Bob Pritchet has a post on the 'spirit of law' when it comes to the licensing agreement.  I think you will find it helpful.  I'm new to the forums and don't know how to embed a link to it but if found it by entering 'Bob Pritchet license agreement' in the search box.  Maybe someone else that knows how to embed forum links can provide it.

Hope this helps

 

Posts 33
Stephen Coles | Forum Activity | Replied: Wed, Feb 10 2010 8:51 AM

Thanks to all who have replied so quickly - all answers have contributed to a solution. 

Having got my Logos4 Silver version installed and running, I've seen it installs in a much more convenient form than version 3 - all under one directory.  Having backed that up to my backup drive, I thought to see if I could then use that to avoid another overnight download to get it on my own laptop).  I copied the backup files to the same location on my laptop, then ran the logos4 installation programme on it - that finished in a couple of minutes.  All told, the laptop installation took under half an hour and I have Logos4 running on both - for me, as a single use under my license.

I have two options now.  One is to get a second user ID for my wife and install the Bible Study copy on her PC for her use or, alternatively, install a further copy of Silver (as above) onto her laptop and leave the Bible Study version on the shelf (once it arrives).

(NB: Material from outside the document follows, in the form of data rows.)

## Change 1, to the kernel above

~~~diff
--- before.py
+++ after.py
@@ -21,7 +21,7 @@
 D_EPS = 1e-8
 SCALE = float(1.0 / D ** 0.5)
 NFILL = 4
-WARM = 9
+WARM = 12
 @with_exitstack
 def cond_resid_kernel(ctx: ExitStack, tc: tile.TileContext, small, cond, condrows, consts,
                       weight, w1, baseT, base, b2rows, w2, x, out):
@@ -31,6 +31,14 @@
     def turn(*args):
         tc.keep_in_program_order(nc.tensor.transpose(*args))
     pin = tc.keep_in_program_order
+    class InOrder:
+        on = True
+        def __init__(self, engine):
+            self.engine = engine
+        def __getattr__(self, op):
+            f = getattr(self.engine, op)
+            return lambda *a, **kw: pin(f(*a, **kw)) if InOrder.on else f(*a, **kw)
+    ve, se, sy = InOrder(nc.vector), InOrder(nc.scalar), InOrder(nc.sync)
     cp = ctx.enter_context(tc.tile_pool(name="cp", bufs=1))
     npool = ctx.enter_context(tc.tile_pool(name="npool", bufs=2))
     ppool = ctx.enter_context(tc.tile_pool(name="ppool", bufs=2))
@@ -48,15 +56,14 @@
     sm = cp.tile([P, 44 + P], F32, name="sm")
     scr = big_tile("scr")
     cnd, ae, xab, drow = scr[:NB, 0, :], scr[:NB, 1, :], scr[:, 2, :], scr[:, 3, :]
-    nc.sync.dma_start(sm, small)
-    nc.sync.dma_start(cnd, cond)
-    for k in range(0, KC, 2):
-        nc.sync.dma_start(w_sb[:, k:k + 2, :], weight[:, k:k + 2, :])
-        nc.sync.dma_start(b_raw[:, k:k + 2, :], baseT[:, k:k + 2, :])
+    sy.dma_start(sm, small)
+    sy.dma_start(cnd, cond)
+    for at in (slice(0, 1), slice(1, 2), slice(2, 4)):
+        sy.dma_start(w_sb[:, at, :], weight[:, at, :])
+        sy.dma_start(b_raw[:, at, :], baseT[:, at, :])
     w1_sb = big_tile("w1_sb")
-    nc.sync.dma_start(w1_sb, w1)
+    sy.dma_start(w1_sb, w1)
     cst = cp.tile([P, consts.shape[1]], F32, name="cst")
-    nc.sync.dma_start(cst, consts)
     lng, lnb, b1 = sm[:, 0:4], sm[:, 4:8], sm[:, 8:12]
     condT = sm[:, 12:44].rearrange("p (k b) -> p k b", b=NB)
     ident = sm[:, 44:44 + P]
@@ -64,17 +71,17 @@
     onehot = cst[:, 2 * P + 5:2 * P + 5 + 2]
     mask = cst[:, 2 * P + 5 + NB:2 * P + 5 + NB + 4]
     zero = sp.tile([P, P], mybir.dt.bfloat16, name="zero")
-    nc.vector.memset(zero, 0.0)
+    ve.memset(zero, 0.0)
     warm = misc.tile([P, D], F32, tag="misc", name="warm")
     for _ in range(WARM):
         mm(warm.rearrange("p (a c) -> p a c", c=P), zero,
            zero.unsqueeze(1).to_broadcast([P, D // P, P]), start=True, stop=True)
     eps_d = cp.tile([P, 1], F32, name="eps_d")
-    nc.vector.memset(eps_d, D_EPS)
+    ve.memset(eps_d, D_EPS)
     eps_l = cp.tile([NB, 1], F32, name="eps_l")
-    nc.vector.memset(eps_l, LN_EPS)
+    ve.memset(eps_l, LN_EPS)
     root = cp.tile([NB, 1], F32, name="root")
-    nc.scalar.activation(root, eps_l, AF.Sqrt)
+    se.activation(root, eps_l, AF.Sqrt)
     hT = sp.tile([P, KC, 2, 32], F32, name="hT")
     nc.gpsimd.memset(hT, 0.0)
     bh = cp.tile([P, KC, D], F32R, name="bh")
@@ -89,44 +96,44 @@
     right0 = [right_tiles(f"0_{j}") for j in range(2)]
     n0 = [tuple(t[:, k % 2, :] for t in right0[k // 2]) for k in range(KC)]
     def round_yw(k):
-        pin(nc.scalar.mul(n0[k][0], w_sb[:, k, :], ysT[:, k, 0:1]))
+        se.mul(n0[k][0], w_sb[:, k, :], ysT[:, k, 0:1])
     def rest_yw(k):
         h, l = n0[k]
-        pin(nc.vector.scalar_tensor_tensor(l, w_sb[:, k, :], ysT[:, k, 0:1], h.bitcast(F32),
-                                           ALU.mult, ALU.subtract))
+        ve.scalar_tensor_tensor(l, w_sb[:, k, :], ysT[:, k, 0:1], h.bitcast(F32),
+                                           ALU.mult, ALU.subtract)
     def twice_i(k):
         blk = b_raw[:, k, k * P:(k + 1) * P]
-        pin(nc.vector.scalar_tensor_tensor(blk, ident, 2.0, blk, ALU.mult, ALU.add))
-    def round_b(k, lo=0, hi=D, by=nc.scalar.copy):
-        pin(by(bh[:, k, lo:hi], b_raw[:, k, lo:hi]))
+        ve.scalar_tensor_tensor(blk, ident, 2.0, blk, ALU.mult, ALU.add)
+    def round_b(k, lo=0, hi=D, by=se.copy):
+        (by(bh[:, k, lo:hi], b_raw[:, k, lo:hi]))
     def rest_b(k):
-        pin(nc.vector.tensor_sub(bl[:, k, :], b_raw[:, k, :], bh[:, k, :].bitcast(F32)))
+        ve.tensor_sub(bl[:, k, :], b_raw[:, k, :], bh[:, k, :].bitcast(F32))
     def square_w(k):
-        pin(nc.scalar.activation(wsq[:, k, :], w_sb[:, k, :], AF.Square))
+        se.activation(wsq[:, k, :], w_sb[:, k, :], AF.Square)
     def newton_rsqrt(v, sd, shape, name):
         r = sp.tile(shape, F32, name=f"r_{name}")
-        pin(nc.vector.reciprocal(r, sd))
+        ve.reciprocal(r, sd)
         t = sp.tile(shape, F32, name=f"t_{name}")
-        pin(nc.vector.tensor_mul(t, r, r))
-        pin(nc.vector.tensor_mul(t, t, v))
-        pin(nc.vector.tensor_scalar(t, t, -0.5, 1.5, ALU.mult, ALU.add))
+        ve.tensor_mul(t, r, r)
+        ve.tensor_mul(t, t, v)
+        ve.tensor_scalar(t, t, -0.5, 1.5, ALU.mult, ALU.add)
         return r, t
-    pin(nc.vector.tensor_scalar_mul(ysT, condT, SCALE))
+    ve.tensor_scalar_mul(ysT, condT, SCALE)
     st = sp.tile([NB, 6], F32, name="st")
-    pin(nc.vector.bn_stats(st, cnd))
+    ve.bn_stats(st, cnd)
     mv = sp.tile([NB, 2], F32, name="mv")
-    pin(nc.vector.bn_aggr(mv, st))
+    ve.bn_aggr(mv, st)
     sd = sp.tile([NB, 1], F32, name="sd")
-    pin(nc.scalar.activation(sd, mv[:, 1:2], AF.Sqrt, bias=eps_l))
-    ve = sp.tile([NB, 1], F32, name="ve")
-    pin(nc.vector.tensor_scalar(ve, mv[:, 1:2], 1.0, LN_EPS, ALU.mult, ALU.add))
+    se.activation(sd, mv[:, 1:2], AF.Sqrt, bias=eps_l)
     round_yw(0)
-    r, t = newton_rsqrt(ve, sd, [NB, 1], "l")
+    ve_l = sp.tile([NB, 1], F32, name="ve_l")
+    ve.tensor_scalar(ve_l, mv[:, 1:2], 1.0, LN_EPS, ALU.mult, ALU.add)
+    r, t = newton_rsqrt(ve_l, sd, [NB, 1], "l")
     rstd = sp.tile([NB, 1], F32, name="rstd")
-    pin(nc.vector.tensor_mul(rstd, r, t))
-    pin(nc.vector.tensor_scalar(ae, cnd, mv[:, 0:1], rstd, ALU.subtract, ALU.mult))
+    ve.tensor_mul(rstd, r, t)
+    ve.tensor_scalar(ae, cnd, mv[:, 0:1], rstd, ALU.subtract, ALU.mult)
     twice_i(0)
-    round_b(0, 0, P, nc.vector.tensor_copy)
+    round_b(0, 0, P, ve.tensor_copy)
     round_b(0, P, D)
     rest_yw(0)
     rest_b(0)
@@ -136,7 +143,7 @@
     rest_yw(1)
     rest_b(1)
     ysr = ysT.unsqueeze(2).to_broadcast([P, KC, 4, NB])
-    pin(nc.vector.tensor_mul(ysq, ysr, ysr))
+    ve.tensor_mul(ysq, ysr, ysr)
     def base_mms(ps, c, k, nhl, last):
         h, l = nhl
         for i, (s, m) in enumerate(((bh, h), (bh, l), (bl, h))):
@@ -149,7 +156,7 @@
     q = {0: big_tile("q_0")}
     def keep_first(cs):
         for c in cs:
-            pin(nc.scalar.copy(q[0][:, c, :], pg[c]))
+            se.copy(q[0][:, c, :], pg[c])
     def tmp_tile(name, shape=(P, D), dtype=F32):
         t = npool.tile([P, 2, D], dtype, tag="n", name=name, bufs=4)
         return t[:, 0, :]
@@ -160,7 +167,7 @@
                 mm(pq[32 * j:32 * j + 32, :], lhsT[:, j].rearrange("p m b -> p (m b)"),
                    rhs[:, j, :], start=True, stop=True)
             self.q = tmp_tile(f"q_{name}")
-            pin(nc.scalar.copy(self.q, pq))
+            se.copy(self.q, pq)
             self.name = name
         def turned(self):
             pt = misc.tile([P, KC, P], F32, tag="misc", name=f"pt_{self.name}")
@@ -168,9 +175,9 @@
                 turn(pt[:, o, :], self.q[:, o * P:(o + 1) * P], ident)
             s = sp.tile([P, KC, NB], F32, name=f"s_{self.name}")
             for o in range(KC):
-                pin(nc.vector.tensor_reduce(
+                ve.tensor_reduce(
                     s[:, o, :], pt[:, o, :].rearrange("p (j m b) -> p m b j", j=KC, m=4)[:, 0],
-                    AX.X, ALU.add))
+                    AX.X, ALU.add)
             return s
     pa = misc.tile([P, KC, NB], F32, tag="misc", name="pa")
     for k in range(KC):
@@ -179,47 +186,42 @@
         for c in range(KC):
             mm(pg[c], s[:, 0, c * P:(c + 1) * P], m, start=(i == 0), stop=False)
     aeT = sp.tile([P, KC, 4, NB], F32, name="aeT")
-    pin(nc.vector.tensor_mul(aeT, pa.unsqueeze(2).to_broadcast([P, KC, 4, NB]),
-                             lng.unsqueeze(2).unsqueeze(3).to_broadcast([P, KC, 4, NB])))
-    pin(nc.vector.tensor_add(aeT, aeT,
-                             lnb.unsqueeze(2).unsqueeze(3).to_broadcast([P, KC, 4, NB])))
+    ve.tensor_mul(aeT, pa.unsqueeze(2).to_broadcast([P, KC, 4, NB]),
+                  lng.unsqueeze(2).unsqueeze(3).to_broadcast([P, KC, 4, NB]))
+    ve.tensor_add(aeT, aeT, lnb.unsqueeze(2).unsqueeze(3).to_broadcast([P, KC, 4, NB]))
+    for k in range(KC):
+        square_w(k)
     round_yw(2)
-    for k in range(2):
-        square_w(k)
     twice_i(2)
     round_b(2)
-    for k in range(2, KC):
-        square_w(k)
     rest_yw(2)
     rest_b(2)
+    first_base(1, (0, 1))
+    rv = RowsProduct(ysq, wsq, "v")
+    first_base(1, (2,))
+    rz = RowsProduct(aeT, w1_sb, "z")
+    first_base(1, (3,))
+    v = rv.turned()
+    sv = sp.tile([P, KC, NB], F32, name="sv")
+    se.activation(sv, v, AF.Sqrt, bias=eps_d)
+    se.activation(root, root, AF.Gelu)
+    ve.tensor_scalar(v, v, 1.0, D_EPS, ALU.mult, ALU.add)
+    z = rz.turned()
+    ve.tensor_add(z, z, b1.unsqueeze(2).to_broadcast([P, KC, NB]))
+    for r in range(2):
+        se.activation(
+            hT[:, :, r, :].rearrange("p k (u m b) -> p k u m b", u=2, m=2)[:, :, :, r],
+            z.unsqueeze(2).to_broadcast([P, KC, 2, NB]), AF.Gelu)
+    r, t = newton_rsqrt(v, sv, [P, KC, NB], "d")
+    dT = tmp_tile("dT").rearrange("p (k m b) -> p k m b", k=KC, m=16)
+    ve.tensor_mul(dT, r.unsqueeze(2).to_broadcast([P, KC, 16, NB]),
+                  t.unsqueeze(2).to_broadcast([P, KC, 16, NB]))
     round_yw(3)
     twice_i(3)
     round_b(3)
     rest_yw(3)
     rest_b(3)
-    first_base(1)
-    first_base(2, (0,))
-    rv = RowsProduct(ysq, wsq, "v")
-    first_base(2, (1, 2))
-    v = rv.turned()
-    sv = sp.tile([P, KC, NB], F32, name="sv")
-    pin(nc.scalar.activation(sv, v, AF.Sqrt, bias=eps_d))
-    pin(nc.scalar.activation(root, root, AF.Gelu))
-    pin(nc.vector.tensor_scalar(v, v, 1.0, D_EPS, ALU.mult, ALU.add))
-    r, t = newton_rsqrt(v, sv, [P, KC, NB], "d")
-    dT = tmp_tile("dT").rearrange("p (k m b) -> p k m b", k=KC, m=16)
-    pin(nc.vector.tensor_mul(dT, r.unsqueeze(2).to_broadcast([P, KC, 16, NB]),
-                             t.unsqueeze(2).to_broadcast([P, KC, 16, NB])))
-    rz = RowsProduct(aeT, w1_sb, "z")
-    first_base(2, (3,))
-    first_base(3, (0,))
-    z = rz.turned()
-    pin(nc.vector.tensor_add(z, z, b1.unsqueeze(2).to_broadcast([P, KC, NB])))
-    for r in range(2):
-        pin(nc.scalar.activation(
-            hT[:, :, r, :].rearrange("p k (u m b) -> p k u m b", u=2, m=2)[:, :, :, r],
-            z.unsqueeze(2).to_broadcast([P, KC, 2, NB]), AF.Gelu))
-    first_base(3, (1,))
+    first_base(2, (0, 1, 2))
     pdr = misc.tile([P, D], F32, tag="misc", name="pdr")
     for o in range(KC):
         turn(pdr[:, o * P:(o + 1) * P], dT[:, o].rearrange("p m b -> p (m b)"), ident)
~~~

Reading the "Bob Pritchet" thread referenced by Ken, it looks like my literal reading of the EULA may have been stricter than I feared and is not meant to stop informal, occasional family use (providing husband and wife, say, are not both full-time pastors) - I'm a lay preacher doing occasional pulpit supply and my wife teaches at her church Sunday School.  One writer in the Bob Pritchet thread actually suggested, for similar cases, to buy a second license of a cheaper version to acknowledge the occasional multiple user - and nobody seems to have responded to contradict the suggestion.

I think my first option is the most honest so, if the Bible Study DVD arrives soon, and Logos respond to a query for a separate user ID for my wife, then I'll install it for her.  However, if the DVD spends too much more time in the post, then I may go for my second option - it seems to meet the intent of the EULA and I will have tried (and I will also have paid for a second license for most of the books she'll use, anyway).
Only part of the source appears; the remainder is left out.